The stepwise regression analysis shows that ST was the most predominant factor in explaining the bacterial and fungal diversity under different mulching application (Table 3). Notably, ST has also been showed to have an important effect on soil bacterial and fungal community composition, as verified by the CCA model and Mantel test. This result is in general agreement with many other studies reported that temperature was the most influential factor on the soil microbial community, which were mainly due to ST could influence heterotrophic respiration by changing the activity of extracellular enzymes, the microbial respiration rate, and the substrate availability for the soil microbes42, 43. SMC was another major factor that influences the bacterial and fungal composition under different treatments, which was supported by our observation that SMC was significantly correlated with taxonomical composition (Fig. 6). A limited decrease in soil moisture may be a stressful process for some microorganisms, due to physical constraints that affect bacterial or fungal habitats44. As soil drying occurs, available water in pores becomes disconnected, slowing down diffusion of solutes and limiting substrate availability resulting in a decline in nutrient flow to microbes45. Apart from the ST and SMC, soil properties, such as the SOC, TN and DOC also significantly contributed to the variation in the bacterial and fungal community composition, which was probably explained by decomposing the crop residues with different chemical structure.
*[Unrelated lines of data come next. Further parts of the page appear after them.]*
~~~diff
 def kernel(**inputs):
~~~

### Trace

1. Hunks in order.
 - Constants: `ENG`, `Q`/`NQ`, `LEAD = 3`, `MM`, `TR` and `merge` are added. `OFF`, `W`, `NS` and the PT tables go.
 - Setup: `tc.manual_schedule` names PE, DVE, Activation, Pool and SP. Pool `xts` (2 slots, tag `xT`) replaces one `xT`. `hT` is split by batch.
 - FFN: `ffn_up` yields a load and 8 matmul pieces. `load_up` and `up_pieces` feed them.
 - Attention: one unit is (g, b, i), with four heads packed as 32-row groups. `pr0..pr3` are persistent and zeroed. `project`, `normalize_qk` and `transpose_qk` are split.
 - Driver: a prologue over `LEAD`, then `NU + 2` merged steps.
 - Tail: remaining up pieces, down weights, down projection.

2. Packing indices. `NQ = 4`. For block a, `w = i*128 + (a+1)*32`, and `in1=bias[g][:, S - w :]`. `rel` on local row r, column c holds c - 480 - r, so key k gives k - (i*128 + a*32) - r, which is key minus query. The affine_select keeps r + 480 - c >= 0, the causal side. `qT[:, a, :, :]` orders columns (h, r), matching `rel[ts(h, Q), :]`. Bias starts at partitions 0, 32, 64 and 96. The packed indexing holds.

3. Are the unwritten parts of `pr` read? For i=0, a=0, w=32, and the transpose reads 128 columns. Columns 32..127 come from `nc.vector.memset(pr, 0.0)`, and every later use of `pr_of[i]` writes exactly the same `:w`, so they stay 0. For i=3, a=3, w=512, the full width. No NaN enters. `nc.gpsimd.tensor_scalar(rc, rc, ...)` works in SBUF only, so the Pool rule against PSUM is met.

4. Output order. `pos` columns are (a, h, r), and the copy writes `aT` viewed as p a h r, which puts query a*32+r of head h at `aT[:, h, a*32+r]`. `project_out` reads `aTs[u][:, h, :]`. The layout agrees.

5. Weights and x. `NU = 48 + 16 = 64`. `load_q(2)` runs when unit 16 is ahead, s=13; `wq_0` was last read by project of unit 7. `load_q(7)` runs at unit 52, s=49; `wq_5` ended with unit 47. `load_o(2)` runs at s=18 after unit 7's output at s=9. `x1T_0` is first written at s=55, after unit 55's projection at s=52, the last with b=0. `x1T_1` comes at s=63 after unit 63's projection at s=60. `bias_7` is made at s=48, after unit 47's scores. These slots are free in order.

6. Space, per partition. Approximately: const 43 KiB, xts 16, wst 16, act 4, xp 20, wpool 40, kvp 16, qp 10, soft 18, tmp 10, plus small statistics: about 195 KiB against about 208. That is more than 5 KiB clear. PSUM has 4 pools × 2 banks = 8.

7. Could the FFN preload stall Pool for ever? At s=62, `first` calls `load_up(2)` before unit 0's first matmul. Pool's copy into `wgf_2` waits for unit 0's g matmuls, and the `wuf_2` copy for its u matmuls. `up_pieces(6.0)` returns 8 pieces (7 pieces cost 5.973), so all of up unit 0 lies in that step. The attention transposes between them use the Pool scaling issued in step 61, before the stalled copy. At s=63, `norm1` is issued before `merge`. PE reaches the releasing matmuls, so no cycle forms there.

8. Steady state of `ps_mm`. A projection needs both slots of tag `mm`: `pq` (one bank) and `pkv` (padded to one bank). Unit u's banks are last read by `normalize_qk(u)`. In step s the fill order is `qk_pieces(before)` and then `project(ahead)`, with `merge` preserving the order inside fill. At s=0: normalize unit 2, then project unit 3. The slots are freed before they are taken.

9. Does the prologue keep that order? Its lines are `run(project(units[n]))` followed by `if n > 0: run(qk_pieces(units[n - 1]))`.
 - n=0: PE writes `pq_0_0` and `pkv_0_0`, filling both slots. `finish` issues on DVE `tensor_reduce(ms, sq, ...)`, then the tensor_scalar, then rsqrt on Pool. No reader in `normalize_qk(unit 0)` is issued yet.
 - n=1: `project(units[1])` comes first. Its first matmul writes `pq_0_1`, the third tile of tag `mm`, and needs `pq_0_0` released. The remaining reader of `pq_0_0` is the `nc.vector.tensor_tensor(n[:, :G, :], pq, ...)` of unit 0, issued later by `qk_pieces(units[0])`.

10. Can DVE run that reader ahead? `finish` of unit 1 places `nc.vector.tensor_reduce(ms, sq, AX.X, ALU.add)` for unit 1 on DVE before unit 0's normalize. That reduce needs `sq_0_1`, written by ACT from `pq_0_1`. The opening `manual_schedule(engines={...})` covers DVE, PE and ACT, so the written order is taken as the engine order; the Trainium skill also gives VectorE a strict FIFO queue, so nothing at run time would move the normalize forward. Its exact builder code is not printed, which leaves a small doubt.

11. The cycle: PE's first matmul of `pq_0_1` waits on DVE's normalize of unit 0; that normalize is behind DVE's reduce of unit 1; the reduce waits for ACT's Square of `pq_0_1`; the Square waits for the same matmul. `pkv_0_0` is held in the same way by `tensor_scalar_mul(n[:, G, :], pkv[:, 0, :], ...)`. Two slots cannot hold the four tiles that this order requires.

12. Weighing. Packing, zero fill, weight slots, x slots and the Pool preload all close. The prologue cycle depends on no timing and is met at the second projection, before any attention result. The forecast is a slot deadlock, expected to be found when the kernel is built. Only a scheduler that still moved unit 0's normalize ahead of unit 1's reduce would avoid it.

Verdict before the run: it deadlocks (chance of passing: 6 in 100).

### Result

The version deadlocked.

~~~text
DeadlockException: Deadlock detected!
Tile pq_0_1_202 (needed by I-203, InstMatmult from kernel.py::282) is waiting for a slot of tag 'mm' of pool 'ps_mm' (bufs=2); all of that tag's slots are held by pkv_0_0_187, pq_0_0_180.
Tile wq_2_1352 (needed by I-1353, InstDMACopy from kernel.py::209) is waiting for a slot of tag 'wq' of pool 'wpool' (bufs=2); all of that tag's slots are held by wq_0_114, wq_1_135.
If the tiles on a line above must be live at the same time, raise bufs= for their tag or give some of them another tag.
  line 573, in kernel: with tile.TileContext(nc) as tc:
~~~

Moreover, we found more genes and/or higher bacterial and fungal diversity in the AM than in the NM and SM, and one explanation is that mulching might cause a shift in the predominant microbial life history strategies, which favors more active, copiotrophic microbial groups46.

Conclusion

In addition to the effects of mulching on soil properties, our research fills a gap in the understanding of the effects of different mulching treatments on abundance and composition of bacterial and fungal communities in soil under maize. Our results confirmed that mulching treatments, especially AM, played an important role in improving the SMC and ST conditions throughout the growing periods, and simultaneously increased the soil nutrients (e.g. TN, DOC and DON). The α-diversity indices (Chao1, Shannon and Simpson indices) confirmed the predicted increase in bacterial and fungal diversity as a result of both AM and SM treatments (especially AM). The positive effects of AM and SM on species abundances were very similar, while the AM harbored relatively more beneficial microbial taxa than the SM, e.g., taxa related to higher degrading capacity and nutrient cycling. Canonical correspondence analysis (CCA) revealed that the soil organic carbon (SOC) content was the most predominant main factor in explaining affecting the composition of the bacterial community, while soil moisture content (SMC) was the most important factor that determined in affecting the fungal community composition. Taken together, our data indicated that AM treatment rather than SM and NM treatments is a good practice for maintaining microbial diversity and altering microbial composition. The challenge in the future will be to better understand the variation in microbial patterns over time under different mulching treatments and elucidate the expression of functional genes within each community.